Why versioning matters
Reproducible evaluation depends on running against a known dataset snapshot. The SDK exposes version metadata after push and supports pulling a specific version.
dataset.push()
print(dataset.version_id)
print(dataset.version_number)
To run against a known version:
dataset = ze.Dataset.pull("capital-cities", version_number=3)
One compact example
dataset = ze.Dataset(
"qa-demo",
data=[{"row_id": "q1", "question": "6 * 7", "answer": "42"}],
)
dataset.push()
latest = ze.Dataset.pull("qa-demo")
pinned = ze.Dataset.pull("qa-demo", version_number=dataset.version_number)
subset = ze.Dataset.pull("gpqa", subset="diamond")
print(dataset.version_number)
print(len(latest), len(pinned), len(subset))
Subset pulls
If your dataset includes named subsets, pull only the subset you want:
diamond = ze.Dataset.pull("gpqa", subset="diamond")
print(len(diamond))
If subset is omitted, the SDK resolves the default subset automatically:
- The benchmark’s configured default subset
- A file named
data/default.parquet
- If there is only one subset, that subset
- The first subset alphabetically
Subsets are detected from Parquet files in the data/ directory. Each file
data/<name>.parquet becomes a subset named <name>. See
Uploading Data for the full layout.
Reproducibility checklist
Pin dataset version when benchmarking
For benchmark comparisons over time, prefer version_number instead of
always pulling latest.
Track subset in experiments
Store subset name in run parameters for transparent reporting.

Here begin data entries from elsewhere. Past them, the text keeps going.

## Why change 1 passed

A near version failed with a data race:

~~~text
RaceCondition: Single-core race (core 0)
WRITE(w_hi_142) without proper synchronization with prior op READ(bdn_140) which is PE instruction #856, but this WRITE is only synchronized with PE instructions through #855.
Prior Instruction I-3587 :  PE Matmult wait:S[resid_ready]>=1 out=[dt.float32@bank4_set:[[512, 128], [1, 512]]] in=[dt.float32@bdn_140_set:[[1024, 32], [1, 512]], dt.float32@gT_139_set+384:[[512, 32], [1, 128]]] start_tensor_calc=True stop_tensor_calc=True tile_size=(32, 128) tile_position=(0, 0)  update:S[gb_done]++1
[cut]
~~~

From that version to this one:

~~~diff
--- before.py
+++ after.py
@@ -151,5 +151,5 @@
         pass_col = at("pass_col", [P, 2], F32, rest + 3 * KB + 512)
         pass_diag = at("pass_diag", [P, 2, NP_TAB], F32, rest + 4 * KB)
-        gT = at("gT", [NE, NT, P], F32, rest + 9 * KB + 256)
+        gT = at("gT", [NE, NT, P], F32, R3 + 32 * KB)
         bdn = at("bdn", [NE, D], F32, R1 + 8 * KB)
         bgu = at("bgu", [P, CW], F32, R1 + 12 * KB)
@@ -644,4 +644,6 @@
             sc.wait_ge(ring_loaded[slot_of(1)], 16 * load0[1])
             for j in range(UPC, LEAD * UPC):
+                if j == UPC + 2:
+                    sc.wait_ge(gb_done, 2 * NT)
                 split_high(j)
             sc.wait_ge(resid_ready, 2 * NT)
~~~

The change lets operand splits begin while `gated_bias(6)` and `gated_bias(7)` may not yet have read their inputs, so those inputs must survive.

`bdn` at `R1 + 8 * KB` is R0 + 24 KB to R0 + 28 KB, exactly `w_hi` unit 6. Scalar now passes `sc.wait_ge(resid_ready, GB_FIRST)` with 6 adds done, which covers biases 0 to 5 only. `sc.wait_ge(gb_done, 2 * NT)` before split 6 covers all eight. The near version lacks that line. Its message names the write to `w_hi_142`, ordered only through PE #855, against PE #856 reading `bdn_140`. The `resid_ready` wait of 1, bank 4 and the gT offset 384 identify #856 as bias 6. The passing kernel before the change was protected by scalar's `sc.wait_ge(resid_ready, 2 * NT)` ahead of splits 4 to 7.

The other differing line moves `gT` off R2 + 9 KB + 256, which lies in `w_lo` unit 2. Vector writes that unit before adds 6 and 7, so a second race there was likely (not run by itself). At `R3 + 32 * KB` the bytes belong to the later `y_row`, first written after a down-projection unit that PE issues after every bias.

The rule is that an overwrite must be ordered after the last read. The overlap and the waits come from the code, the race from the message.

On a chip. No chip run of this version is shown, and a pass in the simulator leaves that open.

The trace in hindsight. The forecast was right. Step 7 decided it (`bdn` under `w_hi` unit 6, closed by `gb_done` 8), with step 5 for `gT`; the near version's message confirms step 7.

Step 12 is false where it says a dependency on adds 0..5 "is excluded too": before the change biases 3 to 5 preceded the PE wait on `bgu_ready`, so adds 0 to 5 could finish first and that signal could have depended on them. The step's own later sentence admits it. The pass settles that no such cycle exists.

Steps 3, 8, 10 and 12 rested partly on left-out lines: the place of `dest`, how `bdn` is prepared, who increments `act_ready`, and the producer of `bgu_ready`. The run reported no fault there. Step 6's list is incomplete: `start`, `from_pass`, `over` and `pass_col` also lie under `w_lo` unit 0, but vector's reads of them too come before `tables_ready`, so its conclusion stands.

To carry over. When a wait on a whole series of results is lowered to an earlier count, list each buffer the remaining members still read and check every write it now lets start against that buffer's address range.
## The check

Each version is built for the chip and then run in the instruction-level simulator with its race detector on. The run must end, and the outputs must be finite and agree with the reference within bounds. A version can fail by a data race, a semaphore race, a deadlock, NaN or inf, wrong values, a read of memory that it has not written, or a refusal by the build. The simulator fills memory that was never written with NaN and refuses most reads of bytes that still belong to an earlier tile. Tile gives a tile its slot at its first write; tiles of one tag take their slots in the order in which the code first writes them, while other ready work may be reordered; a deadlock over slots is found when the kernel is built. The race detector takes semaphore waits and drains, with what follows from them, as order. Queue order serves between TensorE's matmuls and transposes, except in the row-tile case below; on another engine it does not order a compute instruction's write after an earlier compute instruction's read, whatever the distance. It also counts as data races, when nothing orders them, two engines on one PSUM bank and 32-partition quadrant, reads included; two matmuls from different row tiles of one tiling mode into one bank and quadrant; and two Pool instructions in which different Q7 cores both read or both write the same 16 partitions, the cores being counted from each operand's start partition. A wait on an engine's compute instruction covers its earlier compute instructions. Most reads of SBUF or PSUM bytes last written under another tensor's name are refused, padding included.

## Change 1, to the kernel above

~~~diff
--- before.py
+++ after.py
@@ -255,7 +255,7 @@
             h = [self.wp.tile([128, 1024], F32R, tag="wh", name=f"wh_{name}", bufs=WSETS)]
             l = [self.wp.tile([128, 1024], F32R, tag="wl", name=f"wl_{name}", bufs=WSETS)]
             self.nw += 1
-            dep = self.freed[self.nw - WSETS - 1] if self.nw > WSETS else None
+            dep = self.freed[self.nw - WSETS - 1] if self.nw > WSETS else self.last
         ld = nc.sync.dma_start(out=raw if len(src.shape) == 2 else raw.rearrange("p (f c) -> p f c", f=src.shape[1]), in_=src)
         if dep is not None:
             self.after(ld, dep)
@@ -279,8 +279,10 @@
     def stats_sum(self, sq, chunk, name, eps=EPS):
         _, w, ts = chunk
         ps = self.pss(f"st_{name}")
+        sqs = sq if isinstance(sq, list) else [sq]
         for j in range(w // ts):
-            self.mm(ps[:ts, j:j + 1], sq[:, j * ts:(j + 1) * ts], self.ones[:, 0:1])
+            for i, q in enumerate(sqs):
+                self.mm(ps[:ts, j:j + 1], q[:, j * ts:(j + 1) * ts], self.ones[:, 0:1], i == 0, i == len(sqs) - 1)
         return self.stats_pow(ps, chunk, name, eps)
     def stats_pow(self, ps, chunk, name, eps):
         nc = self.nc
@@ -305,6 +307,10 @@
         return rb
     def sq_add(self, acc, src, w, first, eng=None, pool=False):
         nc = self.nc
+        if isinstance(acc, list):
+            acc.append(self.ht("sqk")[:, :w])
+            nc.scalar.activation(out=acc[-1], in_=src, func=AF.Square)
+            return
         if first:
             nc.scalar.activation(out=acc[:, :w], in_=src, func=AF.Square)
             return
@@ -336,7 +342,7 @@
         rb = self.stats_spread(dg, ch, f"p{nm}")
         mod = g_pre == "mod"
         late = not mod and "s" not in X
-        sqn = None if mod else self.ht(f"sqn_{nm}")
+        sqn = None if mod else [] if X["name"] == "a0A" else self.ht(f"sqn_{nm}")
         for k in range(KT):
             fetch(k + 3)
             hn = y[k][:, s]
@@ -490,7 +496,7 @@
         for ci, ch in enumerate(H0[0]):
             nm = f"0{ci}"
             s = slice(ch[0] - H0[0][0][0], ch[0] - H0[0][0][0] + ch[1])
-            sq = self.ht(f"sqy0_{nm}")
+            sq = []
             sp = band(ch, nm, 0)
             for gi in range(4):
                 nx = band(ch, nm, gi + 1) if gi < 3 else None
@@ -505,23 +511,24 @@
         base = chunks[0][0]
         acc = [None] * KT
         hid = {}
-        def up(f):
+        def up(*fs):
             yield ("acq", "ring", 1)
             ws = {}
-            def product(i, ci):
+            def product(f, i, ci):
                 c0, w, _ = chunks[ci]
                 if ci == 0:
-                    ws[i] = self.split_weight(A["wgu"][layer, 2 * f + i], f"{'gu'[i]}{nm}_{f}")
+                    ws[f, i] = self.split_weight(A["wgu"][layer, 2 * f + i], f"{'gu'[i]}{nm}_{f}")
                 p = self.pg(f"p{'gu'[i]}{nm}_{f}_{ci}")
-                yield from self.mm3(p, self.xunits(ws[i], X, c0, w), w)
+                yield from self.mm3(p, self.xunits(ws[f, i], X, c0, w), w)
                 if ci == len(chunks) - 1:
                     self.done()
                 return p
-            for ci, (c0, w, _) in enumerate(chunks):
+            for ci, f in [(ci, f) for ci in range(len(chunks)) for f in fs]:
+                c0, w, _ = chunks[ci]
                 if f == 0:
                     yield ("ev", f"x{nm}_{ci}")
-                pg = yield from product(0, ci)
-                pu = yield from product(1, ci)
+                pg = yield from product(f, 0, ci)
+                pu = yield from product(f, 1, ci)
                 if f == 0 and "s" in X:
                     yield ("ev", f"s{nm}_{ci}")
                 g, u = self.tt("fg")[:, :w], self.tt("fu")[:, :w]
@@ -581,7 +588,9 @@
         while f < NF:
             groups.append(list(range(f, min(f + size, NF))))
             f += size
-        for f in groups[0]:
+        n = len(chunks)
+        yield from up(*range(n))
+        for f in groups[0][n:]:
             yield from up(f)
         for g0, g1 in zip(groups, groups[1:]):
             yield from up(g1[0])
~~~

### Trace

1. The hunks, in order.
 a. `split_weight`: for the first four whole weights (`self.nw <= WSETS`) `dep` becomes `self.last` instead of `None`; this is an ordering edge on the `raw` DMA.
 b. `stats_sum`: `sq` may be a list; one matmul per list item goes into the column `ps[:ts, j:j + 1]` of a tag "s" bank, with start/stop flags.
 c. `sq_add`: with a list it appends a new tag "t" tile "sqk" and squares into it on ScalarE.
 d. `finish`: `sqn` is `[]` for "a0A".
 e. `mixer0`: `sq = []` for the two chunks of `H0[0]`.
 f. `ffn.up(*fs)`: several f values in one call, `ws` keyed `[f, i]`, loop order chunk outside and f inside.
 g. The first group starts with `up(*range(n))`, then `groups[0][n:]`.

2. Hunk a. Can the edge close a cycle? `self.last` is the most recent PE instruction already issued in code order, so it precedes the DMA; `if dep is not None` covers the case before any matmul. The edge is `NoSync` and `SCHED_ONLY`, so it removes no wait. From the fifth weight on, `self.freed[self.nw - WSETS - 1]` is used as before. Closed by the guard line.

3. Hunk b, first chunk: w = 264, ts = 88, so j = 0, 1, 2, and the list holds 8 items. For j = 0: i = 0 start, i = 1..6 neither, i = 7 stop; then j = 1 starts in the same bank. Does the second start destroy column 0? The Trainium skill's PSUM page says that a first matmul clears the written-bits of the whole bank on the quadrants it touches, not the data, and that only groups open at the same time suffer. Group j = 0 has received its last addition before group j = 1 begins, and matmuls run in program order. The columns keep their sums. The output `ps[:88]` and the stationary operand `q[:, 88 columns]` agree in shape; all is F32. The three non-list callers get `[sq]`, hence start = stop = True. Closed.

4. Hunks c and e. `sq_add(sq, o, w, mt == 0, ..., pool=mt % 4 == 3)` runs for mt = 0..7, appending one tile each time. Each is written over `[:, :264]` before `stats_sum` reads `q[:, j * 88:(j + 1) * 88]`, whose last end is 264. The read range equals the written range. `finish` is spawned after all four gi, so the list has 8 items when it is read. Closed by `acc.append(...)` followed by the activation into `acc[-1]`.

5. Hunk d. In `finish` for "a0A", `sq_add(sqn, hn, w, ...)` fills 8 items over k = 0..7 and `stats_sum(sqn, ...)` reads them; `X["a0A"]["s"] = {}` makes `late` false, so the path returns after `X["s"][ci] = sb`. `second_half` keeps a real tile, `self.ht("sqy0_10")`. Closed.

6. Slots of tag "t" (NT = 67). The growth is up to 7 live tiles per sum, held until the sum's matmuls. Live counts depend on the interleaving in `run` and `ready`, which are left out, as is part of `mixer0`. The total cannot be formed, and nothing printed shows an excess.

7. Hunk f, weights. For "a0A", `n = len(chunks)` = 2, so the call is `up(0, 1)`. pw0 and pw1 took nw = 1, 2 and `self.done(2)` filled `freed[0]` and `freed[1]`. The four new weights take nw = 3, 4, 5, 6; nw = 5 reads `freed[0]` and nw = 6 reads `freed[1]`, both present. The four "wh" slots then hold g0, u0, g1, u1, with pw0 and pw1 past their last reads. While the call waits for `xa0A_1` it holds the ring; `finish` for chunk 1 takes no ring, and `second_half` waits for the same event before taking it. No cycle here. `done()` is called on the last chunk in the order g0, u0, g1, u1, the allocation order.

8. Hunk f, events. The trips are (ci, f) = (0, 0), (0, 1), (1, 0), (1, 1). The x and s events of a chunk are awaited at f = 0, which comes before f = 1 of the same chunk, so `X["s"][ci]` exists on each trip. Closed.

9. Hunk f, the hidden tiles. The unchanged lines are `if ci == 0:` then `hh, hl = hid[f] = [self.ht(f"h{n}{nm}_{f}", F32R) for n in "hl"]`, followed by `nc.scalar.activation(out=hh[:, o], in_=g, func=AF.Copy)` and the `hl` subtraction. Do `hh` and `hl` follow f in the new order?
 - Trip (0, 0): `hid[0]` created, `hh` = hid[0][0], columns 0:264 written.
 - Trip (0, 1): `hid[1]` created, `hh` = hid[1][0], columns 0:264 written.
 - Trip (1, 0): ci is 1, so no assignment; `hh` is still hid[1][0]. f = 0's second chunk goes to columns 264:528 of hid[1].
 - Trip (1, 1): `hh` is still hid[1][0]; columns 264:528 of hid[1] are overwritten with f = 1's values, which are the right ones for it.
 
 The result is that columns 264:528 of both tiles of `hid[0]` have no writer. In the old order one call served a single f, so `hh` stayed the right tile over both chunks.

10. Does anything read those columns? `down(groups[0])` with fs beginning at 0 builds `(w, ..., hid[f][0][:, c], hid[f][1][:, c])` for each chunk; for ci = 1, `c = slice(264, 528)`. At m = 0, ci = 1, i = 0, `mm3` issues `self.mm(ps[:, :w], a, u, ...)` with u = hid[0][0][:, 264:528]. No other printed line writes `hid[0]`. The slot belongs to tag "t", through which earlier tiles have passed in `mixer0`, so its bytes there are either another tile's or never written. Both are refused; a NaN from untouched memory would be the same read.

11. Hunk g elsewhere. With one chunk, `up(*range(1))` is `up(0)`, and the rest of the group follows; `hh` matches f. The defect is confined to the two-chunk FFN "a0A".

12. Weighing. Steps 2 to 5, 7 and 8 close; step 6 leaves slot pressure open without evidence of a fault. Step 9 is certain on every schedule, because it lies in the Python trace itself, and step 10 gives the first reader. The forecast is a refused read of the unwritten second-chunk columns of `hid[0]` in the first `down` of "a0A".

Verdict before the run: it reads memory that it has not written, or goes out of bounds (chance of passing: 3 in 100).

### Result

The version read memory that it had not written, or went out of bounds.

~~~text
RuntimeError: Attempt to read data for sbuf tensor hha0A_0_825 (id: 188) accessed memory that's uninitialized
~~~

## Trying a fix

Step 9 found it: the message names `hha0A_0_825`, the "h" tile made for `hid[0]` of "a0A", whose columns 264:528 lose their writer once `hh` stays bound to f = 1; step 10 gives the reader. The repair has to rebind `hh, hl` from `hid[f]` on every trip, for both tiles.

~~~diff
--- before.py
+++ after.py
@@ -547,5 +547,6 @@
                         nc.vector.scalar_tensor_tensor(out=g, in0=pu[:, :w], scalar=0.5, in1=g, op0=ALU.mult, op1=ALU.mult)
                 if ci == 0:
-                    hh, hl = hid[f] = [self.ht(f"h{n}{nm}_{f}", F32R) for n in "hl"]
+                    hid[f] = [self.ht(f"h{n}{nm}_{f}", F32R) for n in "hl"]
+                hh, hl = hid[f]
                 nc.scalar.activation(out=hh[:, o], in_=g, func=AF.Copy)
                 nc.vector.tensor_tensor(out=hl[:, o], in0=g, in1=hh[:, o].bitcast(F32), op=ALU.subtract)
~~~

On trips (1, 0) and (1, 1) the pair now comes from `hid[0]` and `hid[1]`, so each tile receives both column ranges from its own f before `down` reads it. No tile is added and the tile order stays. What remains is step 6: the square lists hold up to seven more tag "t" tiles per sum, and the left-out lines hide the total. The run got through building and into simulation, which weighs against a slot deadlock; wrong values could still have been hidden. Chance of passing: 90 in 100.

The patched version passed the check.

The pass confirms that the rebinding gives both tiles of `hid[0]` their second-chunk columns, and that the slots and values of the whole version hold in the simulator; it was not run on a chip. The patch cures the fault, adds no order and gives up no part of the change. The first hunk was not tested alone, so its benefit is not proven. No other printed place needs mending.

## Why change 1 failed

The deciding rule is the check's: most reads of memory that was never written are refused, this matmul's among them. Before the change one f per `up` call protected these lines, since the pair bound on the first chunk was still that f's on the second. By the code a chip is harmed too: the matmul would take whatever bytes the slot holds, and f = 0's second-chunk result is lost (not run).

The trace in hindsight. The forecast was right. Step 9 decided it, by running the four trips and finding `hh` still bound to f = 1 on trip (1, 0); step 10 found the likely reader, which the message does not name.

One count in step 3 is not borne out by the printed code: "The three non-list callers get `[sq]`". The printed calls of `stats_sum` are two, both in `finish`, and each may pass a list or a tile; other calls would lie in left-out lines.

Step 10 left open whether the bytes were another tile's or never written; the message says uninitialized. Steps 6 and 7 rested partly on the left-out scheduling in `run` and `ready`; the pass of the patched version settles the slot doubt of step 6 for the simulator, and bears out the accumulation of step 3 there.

Use stable row identifiers
Include deterministic row_id fields to make resume and row comparisons
robust.
run = dataset.eval(
task_func=my_task,
parameters={
"dataset_name": dataset.name,
"dataset_version": dataset.version_number,
"subset": "diamond",
},
)
Attach dataset version + subset in run parameters so dashboards and
downstream analysis remain self-describing.